**WHAT TO DO**. Look below for the line containing "## Where the time went without the edit"; from there through the line containing "2857.7 us (67%) |", both lines included, please set down each line exactly and nothing else.

(RECORD EXCERPTS begins)

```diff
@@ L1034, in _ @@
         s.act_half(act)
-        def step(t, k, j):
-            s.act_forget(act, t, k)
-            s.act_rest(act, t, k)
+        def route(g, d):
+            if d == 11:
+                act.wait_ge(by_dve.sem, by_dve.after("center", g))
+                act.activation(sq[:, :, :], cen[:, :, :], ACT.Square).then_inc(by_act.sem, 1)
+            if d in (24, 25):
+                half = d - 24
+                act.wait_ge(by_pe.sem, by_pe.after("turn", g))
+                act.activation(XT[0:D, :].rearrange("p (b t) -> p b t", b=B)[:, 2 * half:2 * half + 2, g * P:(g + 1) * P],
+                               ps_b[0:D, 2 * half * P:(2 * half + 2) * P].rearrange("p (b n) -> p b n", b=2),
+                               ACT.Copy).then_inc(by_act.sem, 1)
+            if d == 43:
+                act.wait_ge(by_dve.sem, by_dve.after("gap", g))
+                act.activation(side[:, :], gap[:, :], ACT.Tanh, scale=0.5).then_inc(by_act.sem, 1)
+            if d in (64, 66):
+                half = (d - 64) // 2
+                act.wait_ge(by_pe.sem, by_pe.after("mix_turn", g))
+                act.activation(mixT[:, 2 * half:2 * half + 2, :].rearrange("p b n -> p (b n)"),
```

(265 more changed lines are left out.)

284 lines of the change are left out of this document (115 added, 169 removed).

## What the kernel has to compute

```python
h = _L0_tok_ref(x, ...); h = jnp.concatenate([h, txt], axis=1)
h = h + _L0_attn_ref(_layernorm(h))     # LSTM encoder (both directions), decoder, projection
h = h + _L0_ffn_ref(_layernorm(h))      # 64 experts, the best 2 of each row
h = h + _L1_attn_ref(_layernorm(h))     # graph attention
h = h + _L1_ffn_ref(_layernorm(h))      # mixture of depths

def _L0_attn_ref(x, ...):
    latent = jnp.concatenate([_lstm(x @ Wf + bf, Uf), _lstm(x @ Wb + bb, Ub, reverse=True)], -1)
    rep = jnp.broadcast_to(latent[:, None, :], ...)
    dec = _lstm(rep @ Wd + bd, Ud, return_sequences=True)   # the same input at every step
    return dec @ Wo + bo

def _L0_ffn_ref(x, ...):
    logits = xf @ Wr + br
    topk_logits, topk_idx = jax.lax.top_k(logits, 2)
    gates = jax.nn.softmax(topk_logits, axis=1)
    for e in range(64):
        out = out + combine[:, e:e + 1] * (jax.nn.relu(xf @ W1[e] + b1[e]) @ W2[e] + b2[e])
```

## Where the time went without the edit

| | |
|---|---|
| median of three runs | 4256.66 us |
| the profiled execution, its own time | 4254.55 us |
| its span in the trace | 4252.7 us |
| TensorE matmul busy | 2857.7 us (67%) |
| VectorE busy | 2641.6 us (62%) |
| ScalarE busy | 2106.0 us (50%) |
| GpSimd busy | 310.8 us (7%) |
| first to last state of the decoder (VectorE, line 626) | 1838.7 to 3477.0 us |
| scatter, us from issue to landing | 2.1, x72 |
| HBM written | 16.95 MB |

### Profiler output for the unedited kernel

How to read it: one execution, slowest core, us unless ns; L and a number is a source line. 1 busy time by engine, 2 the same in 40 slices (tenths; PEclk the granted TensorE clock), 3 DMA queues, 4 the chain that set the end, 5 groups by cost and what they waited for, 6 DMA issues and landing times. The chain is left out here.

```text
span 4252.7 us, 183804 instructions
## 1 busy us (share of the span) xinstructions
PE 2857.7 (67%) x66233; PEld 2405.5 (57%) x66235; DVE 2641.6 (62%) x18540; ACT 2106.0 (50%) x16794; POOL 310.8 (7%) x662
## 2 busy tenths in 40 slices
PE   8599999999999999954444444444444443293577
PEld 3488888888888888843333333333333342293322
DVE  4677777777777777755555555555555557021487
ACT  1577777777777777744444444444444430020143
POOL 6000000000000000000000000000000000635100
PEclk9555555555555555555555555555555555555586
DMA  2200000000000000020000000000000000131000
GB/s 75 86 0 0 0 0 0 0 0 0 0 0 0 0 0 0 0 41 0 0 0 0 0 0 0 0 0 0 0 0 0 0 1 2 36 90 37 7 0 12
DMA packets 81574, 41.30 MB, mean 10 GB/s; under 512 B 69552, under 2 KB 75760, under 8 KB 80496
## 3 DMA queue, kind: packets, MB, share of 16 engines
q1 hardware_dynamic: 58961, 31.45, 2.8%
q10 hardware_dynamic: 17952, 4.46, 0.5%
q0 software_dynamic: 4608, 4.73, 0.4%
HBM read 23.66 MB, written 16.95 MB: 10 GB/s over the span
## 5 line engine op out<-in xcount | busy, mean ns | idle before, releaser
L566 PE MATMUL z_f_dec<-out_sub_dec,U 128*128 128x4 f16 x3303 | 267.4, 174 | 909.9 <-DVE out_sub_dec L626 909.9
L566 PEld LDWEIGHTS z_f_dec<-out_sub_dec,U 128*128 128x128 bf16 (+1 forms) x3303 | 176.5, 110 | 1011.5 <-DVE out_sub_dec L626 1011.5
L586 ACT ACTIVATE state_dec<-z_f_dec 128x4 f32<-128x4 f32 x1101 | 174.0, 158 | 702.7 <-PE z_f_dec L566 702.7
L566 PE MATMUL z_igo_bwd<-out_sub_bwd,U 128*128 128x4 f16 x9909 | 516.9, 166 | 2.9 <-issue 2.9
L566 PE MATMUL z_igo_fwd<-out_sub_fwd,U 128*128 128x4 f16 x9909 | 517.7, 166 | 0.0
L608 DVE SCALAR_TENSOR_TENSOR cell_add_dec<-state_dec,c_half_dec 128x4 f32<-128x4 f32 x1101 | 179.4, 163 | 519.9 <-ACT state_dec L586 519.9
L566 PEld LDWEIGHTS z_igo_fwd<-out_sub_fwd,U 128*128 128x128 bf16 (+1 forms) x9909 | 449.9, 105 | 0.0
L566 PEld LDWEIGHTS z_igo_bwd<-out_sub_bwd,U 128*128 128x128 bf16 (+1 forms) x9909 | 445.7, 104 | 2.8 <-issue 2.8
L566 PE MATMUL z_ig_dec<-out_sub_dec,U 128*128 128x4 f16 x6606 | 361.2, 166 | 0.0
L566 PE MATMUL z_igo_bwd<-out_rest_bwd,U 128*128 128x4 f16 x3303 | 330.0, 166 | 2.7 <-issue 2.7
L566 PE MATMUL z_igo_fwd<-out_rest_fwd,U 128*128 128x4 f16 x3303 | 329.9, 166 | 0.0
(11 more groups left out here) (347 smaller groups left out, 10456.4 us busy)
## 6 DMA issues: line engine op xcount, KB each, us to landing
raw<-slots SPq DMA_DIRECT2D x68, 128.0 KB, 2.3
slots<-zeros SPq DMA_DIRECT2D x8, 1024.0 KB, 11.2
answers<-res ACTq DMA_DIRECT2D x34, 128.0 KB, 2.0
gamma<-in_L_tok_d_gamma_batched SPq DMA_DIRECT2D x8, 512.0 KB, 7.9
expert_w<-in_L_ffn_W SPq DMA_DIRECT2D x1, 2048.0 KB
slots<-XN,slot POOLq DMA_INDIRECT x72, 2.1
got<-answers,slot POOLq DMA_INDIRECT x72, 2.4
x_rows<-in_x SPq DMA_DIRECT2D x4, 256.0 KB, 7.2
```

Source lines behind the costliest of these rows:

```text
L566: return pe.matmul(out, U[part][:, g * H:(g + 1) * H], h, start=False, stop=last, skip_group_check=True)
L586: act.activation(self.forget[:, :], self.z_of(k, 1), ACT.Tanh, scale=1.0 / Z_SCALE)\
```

(RECORD EXCERPTS ends)

**SOLUTION BELOW**.
## Where the time went without the edit

| | |
|---|---|
| median of three runs | 4256.66 us |
| the profiled execution, its own time | 4254.55 us |
| its span in the trace | 4252.7 us |
| TensorE matmul busy | 2857.7 us (67%) |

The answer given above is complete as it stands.